Подобед с нетерпением ждал очередного заседания партийного комитета. Он сгорал от желания поговорить с Гребенщиковым на высоких нотах, предупредить, что полоса безнаказанности для него кончилась, вдолбить в его упрямую башку, что разносный и уничижительный стили руководства устарели, вышли из моды, но, когда этот день настал, был не рад, что выпустил духа из бутылки.
Поначалу все шло как по-писаному. Первым выступил Сенин. Он не только доложил о факте неприятия ценных предложений, но и обобщил этот факт, сделал неоспоримые выводы, поставил вопрос ребром: быть или не быть техническому совету, воспитывать людей в цехе в коммунистическом духе или отдать воспитание на откуп начальнику, который формирует молчальников и приспособленцев? Он умел говорить самые острые слова самым спокойным тоном и потому в роли обвинителя больше походил на беспристрастного судью. Выдали Гребенщикову полной мерой и члены парткома. Их возмутило его отношение к техническому совету. На общем благополучном фоне оно выглядело нелепо. Не остался в тени и Серафим Гаврилович. Выступать он не выступал, только все время подпускал колючие реплики и в конце концов бросил словцо, простое, казалось бы, но емкое, и прозвучало оно, как ругательство, — «гребенщиковщина».

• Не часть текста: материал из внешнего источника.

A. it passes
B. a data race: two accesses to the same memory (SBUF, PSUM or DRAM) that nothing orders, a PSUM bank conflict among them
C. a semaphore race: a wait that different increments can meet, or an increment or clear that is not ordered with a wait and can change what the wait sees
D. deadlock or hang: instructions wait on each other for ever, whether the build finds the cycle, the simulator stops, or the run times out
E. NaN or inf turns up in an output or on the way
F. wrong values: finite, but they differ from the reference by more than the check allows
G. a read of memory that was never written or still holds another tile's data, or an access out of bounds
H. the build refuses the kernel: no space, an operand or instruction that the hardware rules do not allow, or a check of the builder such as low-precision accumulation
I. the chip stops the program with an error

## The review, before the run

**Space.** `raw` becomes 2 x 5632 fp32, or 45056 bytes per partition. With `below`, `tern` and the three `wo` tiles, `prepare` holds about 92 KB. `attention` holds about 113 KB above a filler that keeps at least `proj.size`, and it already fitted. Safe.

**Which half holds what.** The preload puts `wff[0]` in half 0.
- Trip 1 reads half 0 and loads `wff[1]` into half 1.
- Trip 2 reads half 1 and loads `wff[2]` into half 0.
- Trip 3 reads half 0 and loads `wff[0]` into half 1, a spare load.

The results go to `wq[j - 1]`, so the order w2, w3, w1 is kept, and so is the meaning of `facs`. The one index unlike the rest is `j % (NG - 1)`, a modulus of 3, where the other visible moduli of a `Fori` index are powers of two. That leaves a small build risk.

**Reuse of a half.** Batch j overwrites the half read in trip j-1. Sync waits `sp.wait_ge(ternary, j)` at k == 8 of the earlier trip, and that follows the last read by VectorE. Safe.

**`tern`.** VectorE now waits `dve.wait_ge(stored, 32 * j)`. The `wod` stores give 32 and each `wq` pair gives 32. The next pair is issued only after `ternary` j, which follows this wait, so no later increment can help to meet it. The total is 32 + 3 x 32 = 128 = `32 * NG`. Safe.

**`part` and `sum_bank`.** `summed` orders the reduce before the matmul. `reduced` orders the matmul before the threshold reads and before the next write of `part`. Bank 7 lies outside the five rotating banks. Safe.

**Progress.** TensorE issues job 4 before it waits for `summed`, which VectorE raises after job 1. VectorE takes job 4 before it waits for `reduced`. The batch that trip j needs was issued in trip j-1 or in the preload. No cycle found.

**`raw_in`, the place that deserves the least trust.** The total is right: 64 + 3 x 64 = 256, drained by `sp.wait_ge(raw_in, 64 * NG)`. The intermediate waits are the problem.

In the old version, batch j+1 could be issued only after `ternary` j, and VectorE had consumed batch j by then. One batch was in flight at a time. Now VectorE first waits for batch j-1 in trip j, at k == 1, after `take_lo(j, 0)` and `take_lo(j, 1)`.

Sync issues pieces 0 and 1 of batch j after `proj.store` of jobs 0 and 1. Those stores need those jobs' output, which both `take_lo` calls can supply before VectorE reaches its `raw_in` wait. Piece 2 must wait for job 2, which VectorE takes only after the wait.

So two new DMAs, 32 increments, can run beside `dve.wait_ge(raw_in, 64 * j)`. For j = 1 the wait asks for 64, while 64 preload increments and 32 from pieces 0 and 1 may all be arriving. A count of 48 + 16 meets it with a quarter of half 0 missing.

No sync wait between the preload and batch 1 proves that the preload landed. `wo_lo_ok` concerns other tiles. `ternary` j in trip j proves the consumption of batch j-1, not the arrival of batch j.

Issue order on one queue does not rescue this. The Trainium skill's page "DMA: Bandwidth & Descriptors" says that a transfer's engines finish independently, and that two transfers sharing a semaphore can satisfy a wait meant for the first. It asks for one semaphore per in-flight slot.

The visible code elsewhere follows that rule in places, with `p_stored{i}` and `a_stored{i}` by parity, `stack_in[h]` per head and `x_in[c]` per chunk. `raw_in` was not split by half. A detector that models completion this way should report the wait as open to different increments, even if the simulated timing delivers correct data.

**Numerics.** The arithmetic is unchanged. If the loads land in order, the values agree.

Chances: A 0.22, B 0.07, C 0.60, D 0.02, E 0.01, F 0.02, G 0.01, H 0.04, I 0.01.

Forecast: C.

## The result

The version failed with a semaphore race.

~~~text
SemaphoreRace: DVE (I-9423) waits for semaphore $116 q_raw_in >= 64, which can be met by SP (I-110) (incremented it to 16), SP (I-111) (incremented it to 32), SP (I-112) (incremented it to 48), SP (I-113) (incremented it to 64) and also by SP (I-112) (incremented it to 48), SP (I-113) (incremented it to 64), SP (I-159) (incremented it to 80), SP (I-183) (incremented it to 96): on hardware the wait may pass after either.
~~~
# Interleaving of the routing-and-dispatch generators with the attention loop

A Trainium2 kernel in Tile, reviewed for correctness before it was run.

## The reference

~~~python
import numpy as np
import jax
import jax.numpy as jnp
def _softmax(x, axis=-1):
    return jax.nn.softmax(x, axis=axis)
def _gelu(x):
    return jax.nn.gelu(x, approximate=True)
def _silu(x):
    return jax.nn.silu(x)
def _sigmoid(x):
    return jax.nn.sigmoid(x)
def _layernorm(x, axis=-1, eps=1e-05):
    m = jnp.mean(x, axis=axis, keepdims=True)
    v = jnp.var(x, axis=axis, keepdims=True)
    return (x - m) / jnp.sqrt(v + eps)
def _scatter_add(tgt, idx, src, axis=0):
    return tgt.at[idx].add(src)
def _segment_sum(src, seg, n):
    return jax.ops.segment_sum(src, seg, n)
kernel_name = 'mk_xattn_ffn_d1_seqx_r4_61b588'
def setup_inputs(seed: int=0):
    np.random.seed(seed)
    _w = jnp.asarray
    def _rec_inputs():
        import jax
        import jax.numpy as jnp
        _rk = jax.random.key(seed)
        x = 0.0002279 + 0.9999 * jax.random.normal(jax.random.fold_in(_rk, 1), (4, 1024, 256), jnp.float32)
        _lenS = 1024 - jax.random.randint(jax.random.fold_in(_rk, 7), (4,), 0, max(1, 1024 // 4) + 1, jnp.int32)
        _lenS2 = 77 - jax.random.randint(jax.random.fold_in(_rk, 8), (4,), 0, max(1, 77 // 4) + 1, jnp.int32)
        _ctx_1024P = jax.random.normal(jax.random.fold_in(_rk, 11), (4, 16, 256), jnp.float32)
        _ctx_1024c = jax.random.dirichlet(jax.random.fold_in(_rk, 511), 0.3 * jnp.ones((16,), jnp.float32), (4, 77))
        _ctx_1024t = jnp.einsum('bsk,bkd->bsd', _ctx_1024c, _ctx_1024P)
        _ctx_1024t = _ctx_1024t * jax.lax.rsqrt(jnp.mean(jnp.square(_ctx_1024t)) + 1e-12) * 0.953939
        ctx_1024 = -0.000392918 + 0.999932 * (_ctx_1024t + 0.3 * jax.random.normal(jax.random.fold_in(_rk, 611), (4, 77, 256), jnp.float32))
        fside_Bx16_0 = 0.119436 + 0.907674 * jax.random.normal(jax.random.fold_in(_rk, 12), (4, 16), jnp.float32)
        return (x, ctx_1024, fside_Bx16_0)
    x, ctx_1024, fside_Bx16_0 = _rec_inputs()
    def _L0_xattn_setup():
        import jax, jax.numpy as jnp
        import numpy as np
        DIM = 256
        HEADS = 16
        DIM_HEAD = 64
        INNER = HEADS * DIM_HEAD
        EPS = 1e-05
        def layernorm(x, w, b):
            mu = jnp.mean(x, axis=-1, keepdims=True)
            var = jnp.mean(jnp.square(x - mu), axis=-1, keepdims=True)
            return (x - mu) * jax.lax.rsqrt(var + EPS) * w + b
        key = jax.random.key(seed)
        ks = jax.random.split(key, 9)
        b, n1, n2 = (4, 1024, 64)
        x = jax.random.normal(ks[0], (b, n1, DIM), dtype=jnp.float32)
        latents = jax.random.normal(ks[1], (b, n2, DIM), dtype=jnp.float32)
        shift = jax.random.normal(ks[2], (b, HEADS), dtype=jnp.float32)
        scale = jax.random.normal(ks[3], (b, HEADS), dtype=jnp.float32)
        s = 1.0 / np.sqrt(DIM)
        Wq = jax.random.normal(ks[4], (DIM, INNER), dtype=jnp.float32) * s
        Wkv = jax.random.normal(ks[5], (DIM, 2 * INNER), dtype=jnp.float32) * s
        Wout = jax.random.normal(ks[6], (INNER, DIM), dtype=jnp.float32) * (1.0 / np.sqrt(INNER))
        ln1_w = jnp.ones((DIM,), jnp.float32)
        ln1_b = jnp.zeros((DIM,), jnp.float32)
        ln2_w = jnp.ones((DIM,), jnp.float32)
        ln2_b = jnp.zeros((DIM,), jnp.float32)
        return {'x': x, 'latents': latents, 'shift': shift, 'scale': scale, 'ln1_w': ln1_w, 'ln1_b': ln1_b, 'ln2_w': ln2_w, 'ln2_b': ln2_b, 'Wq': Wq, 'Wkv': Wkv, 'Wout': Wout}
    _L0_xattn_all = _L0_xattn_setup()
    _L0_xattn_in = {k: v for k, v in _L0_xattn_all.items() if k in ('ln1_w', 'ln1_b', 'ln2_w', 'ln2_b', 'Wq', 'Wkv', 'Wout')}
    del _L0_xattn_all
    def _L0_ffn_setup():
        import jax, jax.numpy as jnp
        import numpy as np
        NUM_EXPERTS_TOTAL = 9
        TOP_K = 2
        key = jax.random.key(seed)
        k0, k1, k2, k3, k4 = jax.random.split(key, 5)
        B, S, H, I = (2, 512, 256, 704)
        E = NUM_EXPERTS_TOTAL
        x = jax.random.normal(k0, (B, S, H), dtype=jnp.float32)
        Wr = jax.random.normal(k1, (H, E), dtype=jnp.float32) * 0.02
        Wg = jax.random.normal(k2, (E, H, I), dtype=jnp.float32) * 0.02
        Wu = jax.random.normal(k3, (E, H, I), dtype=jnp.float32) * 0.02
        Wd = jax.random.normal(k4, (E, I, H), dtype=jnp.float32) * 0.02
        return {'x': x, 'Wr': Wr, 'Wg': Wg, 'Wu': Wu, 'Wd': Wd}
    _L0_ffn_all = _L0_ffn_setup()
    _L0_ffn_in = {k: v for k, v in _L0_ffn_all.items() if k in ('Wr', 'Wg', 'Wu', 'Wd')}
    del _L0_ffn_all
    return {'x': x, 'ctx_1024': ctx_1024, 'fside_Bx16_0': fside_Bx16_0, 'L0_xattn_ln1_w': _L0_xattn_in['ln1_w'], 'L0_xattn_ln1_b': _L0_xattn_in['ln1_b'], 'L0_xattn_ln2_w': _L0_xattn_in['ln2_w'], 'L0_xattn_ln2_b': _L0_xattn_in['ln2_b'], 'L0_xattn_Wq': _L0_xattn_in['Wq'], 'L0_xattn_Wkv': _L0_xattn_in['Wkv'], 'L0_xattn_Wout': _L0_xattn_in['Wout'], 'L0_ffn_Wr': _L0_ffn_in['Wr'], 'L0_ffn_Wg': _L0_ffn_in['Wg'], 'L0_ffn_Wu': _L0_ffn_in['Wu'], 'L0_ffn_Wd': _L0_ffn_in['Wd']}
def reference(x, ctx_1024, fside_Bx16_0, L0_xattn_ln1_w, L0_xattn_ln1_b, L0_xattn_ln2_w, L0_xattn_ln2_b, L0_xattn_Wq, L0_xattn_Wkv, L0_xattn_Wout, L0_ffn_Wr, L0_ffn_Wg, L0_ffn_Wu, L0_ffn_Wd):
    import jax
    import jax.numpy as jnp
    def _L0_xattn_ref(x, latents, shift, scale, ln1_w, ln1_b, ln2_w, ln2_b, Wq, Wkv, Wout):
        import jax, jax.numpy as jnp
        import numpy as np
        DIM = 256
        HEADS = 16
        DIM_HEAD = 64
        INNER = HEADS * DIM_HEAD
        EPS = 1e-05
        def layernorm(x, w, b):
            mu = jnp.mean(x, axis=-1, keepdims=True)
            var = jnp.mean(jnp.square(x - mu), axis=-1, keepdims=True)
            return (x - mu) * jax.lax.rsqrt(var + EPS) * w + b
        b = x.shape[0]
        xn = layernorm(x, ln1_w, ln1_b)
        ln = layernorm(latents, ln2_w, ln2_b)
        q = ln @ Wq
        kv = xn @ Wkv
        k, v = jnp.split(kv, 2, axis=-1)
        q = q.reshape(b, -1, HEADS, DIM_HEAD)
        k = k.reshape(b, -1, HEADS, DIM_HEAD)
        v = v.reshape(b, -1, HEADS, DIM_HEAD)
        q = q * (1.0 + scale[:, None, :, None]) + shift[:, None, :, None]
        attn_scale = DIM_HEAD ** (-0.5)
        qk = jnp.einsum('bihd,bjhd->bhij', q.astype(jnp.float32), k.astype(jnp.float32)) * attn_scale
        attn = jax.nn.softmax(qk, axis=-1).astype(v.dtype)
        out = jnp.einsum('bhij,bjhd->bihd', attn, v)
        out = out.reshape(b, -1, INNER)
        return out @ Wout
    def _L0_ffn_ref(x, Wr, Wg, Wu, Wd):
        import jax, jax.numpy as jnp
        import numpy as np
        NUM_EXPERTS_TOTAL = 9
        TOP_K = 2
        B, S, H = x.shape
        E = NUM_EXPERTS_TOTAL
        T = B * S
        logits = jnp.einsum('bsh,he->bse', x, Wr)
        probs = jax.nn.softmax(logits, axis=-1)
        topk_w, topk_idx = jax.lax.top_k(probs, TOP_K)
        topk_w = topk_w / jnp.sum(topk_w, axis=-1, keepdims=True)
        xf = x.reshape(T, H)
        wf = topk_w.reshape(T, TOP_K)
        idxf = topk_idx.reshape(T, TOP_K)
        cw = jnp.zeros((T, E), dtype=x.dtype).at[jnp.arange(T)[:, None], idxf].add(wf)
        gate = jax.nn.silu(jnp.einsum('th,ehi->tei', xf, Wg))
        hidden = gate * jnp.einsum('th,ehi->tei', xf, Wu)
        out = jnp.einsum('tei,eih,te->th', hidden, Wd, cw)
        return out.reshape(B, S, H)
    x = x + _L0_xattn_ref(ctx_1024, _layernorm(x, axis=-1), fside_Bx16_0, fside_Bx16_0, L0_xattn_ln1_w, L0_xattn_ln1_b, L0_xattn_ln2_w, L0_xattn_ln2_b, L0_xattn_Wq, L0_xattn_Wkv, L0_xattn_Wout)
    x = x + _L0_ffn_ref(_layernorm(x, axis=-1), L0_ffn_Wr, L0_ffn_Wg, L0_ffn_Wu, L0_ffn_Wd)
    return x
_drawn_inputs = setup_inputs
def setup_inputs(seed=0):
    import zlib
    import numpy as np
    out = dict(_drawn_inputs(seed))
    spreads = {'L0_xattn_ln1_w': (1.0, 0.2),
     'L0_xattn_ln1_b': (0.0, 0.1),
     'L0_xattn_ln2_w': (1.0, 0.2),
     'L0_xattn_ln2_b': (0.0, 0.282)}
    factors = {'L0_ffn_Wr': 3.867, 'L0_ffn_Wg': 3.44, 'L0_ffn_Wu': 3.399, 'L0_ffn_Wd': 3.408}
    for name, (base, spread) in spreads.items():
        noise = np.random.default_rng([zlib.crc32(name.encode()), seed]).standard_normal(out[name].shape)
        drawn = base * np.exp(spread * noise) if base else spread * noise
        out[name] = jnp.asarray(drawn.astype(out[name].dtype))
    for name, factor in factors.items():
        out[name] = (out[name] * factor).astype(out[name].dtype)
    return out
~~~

Гребенщиков все это время сохранял благодушный, даже торжествующий вид, будто слышал сплошные похвалы в свой адрес. Когда ему предоставили возможность высказаться, он живо покинул свое место, подошел к столу и, не сбиваясь на обычную скороговорку, сразу принялся поучать, причем располагающе-домашним тоном, никак не соответствовавшим смыслу его слов.